*Records provided*:
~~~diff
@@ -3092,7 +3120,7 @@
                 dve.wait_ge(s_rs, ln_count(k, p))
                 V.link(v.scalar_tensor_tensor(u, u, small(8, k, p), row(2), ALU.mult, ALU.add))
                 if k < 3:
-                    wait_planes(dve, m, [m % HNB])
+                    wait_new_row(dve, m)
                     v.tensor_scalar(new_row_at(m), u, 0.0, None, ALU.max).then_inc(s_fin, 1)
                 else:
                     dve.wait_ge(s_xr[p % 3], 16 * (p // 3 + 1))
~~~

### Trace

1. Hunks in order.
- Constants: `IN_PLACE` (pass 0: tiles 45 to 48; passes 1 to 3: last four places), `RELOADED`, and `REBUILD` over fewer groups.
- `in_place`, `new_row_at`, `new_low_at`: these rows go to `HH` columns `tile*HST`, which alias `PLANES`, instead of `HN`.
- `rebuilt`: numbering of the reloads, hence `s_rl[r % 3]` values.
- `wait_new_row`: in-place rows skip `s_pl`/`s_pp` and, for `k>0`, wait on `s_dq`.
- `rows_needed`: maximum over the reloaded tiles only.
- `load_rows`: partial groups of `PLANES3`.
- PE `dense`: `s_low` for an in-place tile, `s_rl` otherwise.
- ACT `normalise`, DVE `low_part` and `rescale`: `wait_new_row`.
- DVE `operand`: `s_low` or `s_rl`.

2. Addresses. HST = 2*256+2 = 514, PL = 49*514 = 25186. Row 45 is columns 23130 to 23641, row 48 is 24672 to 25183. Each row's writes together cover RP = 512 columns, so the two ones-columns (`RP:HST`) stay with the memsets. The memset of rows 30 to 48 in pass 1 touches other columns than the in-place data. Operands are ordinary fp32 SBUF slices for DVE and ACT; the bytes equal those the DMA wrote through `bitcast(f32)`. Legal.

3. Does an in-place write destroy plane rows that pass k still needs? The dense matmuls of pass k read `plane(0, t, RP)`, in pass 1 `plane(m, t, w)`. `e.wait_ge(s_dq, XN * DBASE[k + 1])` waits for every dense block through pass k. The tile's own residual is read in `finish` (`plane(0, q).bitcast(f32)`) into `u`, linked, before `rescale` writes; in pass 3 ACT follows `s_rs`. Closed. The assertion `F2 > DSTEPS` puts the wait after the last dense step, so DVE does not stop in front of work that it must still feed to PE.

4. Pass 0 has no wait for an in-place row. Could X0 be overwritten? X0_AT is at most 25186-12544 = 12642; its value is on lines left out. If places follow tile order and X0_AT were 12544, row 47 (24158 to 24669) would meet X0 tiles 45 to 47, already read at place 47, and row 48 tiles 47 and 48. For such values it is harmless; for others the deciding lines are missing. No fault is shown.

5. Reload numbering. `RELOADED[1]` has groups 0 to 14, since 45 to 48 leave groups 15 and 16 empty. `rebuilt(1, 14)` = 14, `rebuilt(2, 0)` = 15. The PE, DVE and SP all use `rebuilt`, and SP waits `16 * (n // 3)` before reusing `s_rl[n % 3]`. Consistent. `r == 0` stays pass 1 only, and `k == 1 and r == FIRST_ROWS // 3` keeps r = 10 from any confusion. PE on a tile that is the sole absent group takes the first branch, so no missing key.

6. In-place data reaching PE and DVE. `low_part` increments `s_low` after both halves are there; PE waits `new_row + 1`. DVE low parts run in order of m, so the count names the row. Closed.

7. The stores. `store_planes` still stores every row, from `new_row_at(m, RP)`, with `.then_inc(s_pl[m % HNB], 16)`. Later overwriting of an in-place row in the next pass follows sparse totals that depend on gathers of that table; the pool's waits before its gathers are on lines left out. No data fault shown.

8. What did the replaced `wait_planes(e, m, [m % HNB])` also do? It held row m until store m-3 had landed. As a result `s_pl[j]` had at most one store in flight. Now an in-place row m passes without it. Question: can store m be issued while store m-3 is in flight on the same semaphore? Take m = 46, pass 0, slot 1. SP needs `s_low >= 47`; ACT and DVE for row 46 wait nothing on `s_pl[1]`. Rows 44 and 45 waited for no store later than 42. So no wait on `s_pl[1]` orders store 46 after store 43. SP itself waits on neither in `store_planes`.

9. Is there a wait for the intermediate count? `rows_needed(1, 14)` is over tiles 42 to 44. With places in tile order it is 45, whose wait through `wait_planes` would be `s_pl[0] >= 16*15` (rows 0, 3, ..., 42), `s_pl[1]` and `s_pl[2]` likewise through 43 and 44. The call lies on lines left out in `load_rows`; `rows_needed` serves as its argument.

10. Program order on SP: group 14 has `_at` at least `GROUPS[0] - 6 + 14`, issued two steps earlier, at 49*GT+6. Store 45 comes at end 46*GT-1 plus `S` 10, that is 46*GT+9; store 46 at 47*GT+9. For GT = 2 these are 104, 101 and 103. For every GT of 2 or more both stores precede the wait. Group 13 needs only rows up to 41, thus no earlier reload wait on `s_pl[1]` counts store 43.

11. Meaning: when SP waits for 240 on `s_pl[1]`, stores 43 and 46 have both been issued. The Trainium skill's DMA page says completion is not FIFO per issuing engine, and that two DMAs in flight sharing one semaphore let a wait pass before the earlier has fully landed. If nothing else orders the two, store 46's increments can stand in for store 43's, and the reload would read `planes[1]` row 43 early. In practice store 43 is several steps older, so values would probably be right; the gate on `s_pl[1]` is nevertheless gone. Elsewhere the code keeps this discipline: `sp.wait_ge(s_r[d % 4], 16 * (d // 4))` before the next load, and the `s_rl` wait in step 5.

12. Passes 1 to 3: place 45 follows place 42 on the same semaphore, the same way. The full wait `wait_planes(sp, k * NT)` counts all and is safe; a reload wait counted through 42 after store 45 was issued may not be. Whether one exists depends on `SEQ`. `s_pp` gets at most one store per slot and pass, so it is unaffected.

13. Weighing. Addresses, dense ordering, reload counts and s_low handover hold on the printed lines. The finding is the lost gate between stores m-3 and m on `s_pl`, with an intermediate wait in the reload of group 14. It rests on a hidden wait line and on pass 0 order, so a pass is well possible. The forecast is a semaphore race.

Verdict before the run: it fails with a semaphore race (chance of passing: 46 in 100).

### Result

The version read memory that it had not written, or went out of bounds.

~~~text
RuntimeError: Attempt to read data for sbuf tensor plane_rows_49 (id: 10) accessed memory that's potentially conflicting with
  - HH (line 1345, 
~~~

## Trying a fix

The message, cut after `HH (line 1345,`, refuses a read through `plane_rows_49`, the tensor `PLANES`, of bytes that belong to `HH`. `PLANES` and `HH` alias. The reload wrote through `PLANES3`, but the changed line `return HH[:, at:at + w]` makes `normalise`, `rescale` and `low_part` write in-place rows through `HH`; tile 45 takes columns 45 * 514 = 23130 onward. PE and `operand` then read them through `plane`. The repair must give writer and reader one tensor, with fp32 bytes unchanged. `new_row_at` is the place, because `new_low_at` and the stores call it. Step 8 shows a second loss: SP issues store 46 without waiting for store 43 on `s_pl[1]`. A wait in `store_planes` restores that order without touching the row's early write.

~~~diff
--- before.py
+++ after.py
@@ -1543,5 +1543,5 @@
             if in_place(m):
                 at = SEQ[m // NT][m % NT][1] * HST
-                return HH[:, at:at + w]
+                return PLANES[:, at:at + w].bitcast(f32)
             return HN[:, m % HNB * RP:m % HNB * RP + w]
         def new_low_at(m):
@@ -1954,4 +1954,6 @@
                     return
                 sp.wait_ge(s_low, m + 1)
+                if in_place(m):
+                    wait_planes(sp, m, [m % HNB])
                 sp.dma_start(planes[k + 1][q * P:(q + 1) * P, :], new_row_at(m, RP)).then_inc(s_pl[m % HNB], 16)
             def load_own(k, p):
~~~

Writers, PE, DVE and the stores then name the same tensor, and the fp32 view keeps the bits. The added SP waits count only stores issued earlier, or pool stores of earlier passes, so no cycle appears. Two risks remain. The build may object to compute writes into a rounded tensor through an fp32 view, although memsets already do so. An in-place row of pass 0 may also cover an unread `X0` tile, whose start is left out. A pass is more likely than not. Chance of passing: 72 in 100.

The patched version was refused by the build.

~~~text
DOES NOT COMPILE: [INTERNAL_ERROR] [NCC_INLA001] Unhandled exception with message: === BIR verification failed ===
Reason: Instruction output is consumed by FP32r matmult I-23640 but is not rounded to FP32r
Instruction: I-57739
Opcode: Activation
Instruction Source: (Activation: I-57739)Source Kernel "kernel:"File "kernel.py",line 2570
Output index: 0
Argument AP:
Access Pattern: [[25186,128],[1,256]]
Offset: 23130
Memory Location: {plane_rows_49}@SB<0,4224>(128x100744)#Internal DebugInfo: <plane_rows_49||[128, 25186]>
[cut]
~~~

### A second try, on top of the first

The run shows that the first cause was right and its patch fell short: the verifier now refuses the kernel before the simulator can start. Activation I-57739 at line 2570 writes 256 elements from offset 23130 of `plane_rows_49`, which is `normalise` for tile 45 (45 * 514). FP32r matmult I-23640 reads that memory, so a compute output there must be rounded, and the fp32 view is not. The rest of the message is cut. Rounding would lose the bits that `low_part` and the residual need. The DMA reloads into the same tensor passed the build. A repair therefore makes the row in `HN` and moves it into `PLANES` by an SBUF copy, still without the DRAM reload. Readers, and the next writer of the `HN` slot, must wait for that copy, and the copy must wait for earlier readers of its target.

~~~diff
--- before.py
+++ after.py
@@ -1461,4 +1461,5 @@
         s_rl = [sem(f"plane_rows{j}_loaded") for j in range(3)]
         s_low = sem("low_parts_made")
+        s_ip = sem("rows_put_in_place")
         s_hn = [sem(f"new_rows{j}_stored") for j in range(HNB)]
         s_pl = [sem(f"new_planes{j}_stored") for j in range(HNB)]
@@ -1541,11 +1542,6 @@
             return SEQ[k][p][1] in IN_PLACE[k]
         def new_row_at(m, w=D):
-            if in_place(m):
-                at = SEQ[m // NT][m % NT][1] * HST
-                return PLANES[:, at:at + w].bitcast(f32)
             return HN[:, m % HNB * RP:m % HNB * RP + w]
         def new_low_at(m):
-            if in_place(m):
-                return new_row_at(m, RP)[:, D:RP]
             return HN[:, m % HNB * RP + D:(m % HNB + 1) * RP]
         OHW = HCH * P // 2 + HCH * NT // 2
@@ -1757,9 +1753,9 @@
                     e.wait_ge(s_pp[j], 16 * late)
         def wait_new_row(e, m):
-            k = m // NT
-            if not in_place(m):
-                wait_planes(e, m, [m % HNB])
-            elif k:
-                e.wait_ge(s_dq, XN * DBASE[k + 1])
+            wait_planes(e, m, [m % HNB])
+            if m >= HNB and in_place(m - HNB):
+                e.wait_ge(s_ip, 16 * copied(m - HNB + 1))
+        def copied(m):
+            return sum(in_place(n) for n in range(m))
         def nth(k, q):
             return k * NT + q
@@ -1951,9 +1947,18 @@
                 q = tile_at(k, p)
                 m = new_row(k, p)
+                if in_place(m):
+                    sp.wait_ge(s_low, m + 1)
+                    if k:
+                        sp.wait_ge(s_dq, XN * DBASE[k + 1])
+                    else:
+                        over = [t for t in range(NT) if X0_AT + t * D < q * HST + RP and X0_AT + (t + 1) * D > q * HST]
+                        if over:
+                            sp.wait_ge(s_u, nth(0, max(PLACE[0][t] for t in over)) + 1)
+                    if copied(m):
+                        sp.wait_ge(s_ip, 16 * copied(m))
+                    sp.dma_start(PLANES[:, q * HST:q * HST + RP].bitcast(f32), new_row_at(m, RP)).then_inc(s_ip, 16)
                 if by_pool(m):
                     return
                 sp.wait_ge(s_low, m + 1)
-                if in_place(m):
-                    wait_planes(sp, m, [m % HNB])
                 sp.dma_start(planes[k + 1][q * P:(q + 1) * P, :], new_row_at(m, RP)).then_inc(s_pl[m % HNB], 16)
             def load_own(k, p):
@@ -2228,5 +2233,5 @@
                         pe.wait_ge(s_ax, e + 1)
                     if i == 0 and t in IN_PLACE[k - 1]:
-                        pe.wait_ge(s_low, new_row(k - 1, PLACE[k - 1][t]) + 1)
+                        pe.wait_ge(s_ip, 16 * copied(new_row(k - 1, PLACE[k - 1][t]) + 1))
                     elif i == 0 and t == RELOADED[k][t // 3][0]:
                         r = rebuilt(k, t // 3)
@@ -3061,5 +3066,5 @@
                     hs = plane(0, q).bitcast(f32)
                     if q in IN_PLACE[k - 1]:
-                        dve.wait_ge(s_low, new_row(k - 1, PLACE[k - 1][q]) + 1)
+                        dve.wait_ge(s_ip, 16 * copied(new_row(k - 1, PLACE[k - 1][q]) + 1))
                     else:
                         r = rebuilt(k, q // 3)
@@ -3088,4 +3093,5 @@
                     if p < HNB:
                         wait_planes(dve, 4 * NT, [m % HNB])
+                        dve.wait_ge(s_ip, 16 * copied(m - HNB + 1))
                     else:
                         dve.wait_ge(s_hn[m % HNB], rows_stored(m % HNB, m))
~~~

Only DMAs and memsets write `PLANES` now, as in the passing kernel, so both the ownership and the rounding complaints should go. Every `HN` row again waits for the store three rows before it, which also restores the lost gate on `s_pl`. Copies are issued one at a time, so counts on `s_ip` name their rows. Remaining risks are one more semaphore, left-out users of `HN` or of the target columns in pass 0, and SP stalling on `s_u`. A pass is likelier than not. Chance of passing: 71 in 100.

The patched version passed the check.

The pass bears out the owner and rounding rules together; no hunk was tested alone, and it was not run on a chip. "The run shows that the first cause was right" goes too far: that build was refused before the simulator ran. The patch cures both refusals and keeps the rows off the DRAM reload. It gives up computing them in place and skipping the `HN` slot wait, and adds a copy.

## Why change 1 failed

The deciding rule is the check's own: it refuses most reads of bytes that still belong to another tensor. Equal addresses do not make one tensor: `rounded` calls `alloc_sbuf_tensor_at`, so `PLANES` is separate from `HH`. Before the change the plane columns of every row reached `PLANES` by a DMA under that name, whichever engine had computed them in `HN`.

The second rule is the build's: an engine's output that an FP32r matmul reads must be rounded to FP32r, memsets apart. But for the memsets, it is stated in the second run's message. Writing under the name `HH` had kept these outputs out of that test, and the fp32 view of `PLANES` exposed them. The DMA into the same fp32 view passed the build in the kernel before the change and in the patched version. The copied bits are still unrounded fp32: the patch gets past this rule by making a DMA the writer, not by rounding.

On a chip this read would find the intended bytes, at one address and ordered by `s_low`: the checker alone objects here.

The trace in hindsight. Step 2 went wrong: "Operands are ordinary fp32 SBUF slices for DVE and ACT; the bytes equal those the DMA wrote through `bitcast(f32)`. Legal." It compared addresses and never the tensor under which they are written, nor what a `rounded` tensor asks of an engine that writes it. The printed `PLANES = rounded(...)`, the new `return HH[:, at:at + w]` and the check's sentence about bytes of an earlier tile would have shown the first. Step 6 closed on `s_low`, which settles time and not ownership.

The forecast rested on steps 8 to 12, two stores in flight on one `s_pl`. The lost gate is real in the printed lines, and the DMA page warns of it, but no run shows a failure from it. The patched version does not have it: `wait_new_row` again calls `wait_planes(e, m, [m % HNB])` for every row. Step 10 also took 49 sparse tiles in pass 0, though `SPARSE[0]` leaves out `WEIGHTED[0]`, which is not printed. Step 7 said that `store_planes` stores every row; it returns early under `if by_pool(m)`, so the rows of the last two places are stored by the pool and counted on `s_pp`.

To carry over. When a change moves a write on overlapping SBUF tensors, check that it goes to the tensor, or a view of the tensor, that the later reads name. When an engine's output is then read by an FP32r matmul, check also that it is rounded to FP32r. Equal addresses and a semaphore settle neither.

*What to work on*:
In the records above, find every line containing the word "fault" and show it.

*Finished exercise*:
4. Pass 0 has no wait for an in-place row. Could X0 be overwritten? X0_AT is at most 25186-12544 = 12642; its value is on lines left out. If places follow tile order and X0_AT were 12544, row 47 (24158 to 24669) would meet X0 tiles 45 to 47, already read at place 47, and row 48 tiles 47 and 48. For such values it is harmless; for others the deciding lines are missing. No fault is shown.
7. The stores. `store_planes` still stores every row, from `new_row_at(m, RP)`, with `.then_inc(s_pl[m % HNB], 16)`. Later overwriting of an in-place row in the next pass follows sparse totals that depend on gathers of that table; the pool's waits before its gathers are on lines left out. No data fault shown.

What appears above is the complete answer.